Thank you very much to both of you! After reading your posts 10 times and switching between various articles I had a relieving "ahaaa" moment. I can see now the cunningness of that patch! Brilliant! Thanks again!
dear T (or anybody else),
thanks a lot for this post, but could you share or elaborate a bit on your "ahaa" moment?
i understand the concept of phase difference (or phase derivative), and i see why this would give us more precise information on the "fine-tuning" of the frequency with the highest energy in the current bin, as opposed to the "basic, raw frequency" this bin represents.
i also see why, when isolating (as in storing) FFT frames, you could, instead of storing the phase, store the phase difference in order to reconstruct the phase. when doing this, however, you would need to start at an absolute reference point (that might be just "0") somewhen because phase difference is relative. so, when NOT changing the speed or re-ordering frames, you could either store the phase, or store the phase difference and reconstruct this with "frameaccum~", have i understood this right?
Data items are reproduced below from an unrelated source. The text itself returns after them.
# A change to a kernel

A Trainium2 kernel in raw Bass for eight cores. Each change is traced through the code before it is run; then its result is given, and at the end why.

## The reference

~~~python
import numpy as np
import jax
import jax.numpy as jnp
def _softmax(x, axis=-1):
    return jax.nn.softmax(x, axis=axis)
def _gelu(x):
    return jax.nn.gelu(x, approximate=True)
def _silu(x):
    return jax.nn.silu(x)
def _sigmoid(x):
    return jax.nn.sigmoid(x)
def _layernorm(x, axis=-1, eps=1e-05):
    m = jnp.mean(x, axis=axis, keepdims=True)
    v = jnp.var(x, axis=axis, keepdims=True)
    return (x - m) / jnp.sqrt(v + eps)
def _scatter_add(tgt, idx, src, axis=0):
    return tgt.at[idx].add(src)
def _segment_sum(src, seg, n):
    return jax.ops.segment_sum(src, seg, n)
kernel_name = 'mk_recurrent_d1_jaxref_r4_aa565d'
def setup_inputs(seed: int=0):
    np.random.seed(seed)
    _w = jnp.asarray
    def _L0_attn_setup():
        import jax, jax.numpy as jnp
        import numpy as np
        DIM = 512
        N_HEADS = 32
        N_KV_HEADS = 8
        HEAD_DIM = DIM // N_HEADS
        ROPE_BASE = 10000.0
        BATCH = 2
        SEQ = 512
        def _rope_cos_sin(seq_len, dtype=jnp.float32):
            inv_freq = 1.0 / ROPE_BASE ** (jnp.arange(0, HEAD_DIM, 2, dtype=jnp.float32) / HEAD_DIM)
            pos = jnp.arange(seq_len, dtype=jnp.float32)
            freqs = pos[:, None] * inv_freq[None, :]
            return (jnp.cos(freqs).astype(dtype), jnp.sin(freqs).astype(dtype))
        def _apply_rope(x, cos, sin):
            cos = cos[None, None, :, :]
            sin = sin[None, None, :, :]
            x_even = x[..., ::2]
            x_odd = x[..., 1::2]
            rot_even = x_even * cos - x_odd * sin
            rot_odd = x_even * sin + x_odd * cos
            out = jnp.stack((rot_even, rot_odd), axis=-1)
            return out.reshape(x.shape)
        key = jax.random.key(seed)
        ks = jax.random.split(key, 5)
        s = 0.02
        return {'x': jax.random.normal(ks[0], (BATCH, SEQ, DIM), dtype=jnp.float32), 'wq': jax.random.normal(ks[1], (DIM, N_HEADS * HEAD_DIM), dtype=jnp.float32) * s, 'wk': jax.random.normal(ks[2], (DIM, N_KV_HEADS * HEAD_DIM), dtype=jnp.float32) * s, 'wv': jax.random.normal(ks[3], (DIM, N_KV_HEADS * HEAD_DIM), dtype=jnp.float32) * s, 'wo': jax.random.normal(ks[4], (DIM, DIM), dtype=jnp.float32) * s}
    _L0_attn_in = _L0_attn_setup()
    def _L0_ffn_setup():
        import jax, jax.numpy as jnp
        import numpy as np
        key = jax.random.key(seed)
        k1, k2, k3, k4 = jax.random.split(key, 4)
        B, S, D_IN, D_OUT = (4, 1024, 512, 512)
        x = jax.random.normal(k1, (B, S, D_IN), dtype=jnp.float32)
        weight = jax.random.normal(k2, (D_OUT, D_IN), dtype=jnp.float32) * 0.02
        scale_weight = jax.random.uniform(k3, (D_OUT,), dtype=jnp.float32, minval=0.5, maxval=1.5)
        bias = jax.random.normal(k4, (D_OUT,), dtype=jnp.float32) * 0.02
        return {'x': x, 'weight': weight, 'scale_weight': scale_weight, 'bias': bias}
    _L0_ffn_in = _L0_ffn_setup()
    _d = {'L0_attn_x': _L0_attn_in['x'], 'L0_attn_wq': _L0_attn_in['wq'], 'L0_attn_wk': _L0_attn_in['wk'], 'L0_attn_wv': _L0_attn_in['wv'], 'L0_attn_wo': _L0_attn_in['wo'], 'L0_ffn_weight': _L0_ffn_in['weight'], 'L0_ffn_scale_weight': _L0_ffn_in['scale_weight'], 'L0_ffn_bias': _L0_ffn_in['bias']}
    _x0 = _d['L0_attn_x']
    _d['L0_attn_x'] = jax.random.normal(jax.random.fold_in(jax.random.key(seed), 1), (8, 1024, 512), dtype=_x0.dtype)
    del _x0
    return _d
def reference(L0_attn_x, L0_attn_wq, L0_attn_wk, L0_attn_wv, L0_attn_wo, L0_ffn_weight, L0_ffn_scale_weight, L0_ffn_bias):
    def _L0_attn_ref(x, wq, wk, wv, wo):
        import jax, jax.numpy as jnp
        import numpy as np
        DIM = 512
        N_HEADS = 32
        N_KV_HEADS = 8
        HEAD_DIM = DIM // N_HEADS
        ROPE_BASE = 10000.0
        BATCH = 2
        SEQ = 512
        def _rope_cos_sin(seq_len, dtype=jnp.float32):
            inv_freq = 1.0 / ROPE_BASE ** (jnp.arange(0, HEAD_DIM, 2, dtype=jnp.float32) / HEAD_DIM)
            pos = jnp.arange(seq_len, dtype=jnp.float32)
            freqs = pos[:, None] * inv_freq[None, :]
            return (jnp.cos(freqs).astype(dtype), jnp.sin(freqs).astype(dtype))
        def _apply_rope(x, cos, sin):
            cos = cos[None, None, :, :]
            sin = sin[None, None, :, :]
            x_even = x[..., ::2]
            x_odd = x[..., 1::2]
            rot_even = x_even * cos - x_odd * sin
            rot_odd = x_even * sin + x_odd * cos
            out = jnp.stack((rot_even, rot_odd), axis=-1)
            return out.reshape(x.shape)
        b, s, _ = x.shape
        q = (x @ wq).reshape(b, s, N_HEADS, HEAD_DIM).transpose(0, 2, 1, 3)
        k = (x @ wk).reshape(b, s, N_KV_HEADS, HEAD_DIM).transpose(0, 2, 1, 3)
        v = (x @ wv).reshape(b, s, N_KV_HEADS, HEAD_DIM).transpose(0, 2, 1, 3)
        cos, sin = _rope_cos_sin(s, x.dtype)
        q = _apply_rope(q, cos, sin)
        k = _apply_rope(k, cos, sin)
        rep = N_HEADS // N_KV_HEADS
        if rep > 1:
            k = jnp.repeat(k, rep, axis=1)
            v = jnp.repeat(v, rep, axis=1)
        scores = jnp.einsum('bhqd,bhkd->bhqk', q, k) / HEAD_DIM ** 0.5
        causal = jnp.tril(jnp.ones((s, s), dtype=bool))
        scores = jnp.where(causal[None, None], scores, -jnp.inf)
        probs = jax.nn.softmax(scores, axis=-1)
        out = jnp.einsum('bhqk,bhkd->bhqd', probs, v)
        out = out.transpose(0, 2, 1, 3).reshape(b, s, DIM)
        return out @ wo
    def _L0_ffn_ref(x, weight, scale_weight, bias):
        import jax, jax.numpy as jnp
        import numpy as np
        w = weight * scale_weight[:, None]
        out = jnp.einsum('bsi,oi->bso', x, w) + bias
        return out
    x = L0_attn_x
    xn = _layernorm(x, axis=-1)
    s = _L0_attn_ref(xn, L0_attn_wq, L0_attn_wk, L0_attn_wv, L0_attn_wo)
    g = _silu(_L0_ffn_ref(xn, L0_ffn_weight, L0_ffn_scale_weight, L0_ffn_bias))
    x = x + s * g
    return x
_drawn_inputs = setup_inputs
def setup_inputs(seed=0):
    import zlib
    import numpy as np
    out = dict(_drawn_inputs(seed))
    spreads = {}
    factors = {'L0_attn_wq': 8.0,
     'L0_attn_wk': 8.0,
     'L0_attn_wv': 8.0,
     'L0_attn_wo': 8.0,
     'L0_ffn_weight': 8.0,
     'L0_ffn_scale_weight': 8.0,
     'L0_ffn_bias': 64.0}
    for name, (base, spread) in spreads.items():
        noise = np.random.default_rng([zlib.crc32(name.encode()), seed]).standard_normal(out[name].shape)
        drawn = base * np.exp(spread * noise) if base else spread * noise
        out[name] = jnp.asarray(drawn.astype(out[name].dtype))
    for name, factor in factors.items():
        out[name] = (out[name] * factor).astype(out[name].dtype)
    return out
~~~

but now, if you change the order of FFT frames, your signal will get permutated anyway, right? say, if - for a specific bin, frame 1 had a phase of 0.5, frame 2 a phase of 0.6 and frame 3 a phase of 0.7, then the phase differences for these bin frames would be 0.5 (when starting at 0 before), 0.1 and 0.1. accumulating would give the right result when playing back in the same order (0 + 0.5 = 0.5; 0.5 + 0.1 = 0.6; 0.6 + 0.1 = 0.7). but, when playing back in the order 3 1 2, for example, the reconstructed phase would be: 0.1 (when referring to 0), 0.6 and 0.7, is that right? here, the original phases for the specific frames were not reconstructed (which, as i understand, is not what we want anyhow), but "something else". how do i know this "right"?
another question i have is: why do we need to manually do the slicing for the phase vocoder? i haven't quite thought it through completely because it still puzzles me a bit, because in the Max examples (fft-fun > phase-vocoder-sampler by zoax, luke and _M) I've found a version that works and sounds similar, but makes use of both fftin~ and fftout~.
to understand this, I guess I would need to know in detail how pfft~ does the slicing.
what i think i understand is (assuming windowsize = 1024, overlap = 4): overlap, in general, means not to do an additional slicing on the 1024 samples of the signal frame before doing the FFT, but doing an individual FFT for samples 0-1024 of the input signal, then skipping 256 samples and doing an FFT for samples 256-1280, etc. - and for correct overlapping, this means, that the distance between each FFT frame is already specified precisely with the "overlap" factor (here: 256 samples), hence making it impossible to do time stretch or compression - even if you can access the overlapping frames individually, right?
now, what i don't know, is: does each frame in the pfft~ have a size of 1024, and is subdivided into overlapping subframes, or is each frame a single FFT? i don't know how to precisely say this... when i move through the frames of a buffer that stored the successive frames inside of the pfft~ object, do i have to move 4 frames to get to the point where the original time signal would be one frame later, because in the buffer, successive overlapping frames are stored? (that would mean, the distance between frames inside of the pfft~ was 256 samples of the time signal)
so if you can access each overlapping frame individually, you could very well do compression or time-stretch, but when stretching, the window functions would be sized wrong, and overlap would be wrong, either leaving silent gaps between the frames or giving too much output.
does this mean that the Max example patch by zoax, luke and _M is wrong?
mhm, yeah, i don't seem to understand why both approaches (custom fft~ vs fftin~ with automatic overlap) seem to work..?
also, wouldn't what i said above mean that when compressing using speed factor 2, we would need shorter windows and half the overlap in reconstructing, and when stretching with speed factor 0.5, we would need longer windows and twice the overlap?
sorry, hope someone can help me out a bit. all the best, j.